The signal can be any object, although Scrapy comes with some predefined signals that are documented in the シグナル section.

パラメータ

receiver (collections.abc.Callable) -- the function to be connected
signal (object) -- the signal to connect to

disconnect(receiver, signal, **kwargs)[ソース]¶: Disconnect a receiver function from a signal. This has the opposite effect of the connect() method, and the arguments are the same.
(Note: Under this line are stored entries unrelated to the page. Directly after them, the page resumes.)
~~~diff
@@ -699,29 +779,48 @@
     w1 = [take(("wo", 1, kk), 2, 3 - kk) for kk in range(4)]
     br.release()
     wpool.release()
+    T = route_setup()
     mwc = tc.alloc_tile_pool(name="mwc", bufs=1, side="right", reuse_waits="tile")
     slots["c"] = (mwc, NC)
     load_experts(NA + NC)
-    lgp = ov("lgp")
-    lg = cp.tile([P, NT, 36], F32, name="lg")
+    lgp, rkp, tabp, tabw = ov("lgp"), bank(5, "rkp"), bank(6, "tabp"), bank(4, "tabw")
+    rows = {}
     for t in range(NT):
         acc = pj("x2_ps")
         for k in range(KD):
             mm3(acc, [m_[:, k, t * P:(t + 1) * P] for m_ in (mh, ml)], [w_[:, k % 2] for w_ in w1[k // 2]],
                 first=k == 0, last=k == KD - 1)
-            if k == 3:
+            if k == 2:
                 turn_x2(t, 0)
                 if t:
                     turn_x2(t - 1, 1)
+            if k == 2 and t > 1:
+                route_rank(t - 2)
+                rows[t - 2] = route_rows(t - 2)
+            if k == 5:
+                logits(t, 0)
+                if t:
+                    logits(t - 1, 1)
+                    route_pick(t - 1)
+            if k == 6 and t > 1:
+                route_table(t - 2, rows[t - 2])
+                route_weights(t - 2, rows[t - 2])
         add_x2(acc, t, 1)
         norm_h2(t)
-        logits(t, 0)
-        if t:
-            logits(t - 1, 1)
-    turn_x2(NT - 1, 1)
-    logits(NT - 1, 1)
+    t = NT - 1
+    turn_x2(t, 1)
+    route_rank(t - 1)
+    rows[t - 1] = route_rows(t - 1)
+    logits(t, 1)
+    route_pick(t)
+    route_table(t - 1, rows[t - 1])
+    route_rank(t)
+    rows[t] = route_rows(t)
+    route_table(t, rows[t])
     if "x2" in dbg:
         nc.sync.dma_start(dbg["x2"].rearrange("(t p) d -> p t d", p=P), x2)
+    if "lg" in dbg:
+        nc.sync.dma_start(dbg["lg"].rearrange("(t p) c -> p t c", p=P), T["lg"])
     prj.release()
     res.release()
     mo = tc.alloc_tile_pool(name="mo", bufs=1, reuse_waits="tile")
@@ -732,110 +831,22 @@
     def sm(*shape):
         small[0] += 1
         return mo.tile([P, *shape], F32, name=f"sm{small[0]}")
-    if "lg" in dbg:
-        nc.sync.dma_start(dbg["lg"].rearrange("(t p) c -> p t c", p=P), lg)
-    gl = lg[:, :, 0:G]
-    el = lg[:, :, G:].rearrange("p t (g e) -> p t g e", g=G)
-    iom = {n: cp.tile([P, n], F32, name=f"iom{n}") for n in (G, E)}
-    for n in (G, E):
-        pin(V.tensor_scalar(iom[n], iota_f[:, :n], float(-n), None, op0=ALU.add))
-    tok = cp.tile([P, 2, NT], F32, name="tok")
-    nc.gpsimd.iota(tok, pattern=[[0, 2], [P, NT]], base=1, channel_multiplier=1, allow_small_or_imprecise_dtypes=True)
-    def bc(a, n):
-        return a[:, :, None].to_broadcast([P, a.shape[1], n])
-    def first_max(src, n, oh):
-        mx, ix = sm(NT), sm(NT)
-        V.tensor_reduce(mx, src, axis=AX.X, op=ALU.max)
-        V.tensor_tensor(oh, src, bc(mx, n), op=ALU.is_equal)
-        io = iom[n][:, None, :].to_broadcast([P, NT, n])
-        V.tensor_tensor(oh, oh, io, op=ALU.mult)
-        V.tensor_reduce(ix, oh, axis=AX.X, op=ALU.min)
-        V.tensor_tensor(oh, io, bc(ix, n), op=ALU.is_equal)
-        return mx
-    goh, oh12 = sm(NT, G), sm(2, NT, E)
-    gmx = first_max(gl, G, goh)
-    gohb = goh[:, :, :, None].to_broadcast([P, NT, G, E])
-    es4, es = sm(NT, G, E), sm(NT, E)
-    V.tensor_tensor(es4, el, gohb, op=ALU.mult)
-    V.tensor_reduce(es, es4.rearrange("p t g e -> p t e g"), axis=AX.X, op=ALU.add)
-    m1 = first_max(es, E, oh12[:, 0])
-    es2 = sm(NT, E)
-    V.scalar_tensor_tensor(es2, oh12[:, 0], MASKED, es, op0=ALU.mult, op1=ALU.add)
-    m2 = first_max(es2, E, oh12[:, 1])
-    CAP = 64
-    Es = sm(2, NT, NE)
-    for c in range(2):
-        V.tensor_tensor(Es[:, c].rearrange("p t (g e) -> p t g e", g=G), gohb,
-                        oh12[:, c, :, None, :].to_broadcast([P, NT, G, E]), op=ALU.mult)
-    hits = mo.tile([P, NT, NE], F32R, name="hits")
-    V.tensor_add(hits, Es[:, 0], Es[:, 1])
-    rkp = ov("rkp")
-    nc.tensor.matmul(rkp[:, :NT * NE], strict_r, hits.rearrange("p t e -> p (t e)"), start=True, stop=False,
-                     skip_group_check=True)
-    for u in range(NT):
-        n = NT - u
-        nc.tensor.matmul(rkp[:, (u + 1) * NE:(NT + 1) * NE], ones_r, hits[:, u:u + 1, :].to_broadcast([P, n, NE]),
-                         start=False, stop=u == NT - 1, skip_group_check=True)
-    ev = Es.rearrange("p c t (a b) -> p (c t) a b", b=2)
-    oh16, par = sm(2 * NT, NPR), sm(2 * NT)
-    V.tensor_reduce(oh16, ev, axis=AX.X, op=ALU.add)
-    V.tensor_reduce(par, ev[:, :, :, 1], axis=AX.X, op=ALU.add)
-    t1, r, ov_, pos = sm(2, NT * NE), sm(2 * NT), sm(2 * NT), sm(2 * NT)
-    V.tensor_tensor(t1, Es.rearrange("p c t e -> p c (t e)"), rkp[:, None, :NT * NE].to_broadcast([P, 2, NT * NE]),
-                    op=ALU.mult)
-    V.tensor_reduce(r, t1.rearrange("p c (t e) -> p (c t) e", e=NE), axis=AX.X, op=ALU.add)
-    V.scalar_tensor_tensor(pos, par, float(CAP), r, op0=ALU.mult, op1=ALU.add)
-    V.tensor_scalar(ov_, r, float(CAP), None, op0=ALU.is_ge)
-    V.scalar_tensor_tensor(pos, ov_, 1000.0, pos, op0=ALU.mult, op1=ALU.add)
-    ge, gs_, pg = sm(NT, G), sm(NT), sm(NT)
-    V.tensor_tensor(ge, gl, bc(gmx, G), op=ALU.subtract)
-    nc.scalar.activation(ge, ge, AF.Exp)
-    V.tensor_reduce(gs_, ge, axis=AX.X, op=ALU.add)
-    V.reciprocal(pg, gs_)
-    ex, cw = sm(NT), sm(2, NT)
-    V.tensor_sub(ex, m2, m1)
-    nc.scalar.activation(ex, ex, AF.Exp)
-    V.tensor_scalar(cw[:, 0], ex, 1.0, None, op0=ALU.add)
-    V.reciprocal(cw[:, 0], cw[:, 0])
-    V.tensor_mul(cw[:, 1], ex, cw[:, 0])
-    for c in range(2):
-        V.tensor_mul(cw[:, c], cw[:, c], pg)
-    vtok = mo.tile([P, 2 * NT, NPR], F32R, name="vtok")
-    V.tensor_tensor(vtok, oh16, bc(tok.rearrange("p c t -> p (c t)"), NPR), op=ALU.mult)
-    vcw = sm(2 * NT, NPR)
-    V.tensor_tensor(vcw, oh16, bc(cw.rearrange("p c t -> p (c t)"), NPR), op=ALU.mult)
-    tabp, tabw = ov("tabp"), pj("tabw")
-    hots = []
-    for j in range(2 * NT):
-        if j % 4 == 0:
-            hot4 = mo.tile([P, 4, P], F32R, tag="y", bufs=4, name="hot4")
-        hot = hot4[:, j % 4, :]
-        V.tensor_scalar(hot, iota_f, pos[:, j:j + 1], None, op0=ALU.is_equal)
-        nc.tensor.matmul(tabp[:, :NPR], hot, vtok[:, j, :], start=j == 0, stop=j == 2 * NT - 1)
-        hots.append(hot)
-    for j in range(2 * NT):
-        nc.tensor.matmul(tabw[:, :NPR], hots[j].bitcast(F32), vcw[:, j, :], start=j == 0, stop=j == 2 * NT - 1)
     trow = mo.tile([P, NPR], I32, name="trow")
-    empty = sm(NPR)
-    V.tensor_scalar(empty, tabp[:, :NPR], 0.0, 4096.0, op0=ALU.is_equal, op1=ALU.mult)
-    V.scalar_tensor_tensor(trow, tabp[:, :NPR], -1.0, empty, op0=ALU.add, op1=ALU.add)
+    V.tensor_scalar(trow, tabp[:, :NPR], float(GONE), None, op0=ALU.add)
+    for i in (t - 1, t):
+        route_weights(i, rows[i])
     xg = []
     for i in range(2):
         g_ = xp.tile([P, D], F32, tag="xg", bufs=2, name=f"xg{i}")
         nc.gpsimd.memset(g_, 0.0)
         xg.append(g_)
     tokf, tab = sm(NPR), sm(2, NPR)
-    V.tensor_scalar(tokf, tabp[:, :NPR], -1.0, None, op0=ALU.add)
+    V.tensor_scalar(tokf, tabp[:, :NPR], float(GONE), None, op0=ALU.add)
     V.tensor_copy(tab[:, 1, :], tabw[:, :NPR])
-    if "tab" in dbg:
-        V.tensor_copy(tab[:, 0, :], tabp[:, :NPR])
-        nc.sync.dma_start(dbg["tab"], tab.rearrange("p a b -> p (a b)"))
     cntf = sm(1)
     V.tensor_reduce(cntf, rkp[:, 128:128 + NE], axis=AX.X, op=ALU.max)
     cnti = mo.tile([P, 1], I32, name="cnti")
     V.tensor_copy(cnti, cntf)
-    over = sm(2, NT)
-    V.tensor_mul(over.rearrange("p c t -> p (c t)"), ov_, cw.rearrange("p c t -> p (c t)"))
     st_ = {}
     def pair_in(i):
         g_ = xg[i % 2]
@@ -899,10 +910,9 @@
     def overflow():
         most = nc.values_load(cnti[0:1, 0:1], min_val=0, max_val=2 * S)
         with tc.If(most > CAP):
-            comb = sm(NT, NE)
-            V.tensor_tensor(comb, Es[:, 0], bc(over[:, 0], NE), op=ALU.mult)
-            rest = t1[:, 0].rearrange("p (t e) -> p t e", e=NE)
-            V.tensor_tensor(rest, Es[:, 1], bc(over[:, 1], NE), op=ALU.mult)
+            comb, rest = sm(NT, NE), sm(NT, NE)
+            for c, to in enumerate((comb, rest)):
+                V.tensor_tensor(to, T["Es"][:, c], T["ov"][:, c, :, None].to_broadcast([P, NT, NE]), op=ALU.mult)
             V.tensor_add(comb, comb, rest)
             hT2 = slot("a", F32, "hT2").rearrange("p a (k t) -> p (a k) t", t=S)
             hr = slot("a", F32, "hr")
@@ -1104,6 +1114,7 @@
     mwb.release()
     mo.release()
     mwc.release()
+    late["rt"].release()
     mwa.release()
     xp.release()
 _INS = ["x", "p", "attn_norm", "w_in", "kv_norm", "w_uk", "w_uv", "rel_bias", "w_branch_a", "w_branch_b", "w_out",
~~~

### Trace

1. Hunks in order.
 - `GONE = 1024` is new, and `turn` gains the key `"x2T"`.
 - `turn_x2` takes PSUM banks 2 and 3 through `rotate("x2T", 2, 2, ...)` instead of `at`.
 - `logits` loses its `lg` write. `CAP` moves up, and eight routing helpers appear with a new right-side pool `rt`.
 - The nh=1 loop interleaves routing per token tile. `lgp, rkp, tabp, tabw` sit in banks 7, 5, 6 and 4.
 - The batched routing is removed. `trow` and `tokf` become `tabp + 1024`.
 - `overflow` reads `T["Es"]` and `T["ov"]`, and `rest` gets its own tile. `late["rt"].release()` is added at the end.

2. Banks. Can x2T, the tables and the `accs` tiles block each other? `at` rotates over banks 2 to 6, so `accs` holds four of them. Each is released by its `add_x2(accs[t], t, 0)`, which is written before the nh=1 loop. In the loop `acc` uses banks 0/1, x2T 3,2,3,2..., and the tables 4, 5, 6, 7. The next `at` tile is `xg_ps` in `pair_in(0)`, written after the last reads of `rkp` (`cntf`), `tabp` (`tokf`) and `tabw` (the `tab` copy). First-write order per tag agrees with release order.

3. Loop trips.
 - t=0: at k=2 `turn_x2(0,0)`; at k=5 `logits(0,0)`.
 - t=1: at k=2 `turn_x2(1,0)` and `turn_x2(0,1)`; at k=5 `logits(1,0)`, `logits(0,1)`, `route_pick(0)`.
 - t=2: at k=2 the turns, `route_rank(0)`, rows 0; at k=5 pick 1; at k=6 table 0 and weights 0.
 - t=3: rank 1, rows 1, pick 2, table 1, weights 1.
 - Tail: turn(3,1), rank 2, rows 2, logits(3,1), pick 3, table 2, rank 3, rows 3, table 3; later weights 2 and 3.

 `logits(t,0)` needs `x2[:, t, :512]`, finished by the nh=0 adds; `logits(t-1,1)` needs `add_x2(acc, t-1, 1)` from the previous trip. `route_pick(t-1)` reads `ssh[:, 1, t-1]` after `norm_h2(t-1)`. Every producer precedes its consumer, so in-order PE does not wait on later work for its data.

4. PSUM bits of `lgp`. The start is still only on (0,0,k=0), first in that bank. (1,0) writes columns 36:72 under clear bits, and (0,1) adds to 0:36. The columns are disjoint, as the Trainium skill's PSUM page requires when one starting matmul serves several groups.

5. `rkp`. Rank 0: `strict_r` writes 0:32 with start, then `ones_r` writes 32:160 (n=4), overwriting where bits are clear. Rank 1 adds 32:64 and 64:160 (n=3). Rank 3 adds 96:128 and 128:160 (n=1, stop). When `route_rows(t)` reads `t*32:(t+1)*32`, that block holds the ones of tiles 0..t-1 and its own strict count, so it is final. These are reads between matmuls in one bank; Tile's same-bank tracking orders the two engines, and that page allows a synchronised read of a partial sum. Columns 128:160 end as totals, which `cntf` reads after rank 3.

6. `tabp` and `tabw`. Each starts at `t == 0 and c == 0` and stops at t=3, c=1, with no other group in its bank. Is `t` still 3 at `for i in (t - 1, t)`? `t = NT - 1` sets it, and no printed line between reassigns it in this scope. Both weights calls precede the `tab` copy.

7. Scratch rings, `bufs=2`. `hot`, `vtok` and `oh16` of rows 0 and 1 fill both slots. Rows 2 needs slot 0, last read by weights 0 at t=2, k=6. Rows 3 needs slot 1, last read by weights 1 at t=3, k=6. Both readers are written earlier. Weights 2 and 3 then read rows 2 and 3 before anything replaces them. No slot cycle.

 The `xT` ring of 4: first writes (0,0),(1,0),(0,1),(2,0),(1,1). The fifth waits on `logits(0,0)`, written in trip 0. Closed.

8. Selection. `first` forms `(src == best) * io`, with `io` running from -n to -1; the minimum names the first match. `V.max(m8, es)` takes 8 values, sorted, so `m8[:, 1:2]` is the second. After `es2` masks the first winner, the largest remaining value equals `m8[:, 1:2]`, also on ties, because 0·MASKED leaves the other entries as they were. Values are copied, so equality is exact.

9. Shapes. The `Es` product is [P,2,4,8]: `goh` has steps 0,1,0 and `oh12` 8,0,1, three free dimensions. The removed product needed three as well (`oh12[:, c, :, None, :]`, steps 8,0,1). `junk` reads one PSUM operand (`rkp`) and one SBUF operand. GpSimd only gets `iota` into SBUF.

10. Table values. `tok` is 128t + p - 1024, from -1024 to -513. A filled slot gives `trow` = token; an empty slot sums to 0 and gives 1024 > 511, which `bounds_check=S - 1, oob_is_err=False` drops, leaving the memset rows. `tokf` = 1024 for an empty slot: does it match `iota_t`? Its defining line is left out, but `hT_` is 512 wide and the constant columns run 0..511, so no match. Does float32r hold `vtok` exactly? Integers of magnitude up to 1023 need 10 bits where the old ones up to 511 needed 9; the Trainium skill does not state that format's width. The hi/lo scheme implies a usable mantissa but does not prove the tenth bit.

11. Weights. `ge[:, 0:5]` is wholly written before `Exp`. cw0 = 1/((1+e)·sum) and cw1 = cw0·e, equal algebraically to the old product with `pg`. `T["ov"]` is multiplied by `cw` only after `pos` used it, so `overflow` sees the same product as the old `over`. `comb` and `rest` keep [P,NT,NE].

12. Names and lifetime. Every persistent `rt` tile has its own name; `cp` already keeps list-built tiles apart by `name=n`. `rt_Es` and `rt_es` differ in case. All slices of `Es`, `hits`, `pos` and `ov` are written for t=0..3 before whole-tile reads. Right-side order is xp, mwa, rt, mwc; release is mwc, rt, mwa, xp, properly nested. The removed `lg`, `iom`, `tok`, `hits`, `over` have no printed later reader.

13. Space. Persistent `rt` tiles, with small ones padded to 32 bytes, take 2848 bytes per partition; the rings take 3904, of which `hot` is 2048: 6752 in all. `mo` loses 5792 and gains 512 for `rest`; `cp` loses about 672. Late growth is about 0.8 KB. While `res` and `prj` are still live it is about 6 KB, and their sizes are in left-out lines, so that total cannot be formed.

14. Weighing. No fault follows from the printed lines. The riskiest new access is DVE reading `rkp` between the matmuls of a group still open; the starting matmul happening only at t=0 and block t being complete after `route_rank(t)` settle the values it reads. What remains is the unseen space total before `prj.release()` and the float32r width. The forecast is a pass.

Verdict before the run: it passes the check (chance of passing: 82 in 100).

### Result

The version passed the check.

disconnect_all(signal, **kwargs)[ソース]¶

Disconnect all receivers from the given signal.

パラメータ: signal (object) -- the signal to disconnect from

send_catch_log(signal, **kwargs)[ソース]¶

Send a signal, catch exceptions and log them.

The keyword arguments are passed to the signal handlers (connected through the connect() method).

send_catch_log_deferred(signal, **kwargs)[ソース]¶

Like send_catch_log() but supports returning Deferred objects from signal handlers.

Returns a Deferred that gets fired once all signal handlers deferreds were fired. Send a signal, catch exceptions and log them.

The keyword arguments are passed to the signal handlers (connected through the connect() method).

統計収集器API¶

scrapy.statscollectors モジュールの下にいくつかの統計収集器があり、それらはすべて StatsCollector クラス(すべての継承元)で定義された統計収集器APIを実装します。

class scrapy.statscollectors.StatsCollector[ソース]¶

get_value(key, default=None)[ソース]¶: 指定された統計キーの値を返します。値が存在しない場合はデフォルトを返します。

get_stats()[ソース]¶: 現在実行中のスパイダーからすべての統計を辞書として取得します。

set_value(key, value)[ソース]¶: 与えられた統計キーに指定の値を設定します。

set_stats(stats)[ソース]¶: stats 引数で渡された辞書で現在の統計を上書きします。

inc_value(key, count=1, start=0)[ソース]¶: (設定されていない場合は開始値を想定して、)指定された統計キーの値を指定されたカウントでインクリメントします。

max_value(key, value)[ソース]¶: 同じキーの現在の値がvalueより小さい場合にのみ、指定されたキーに指定された値を設定します。指定されたキーに現在の値がない場合、値は常に設定されます。

min_value(key, value)[ソース]¶: 同じキーの現在の値がvalueより大きい場合にのみ、指定されたキーに指定された値を設定します。指定されたキーに現在の値がない場合、値は常に設定されます。

clear_stats()[ソース]¶: 全ての統計をクリアする

次のメソッドは、統計収集APIの一部ではありませんが、代わりにカスタム統計収集器を実装するときに使用されます:

open_spider(spider)[ソース]¶: 統計収集のために、指定されたスパイダーを開きます。

close_spider(spider)[ソース]¶: 指定されたスパイダーを閉じます。これが呼び出された後、これ以上特定の統計にアクセスしたり収集したりすることはできません。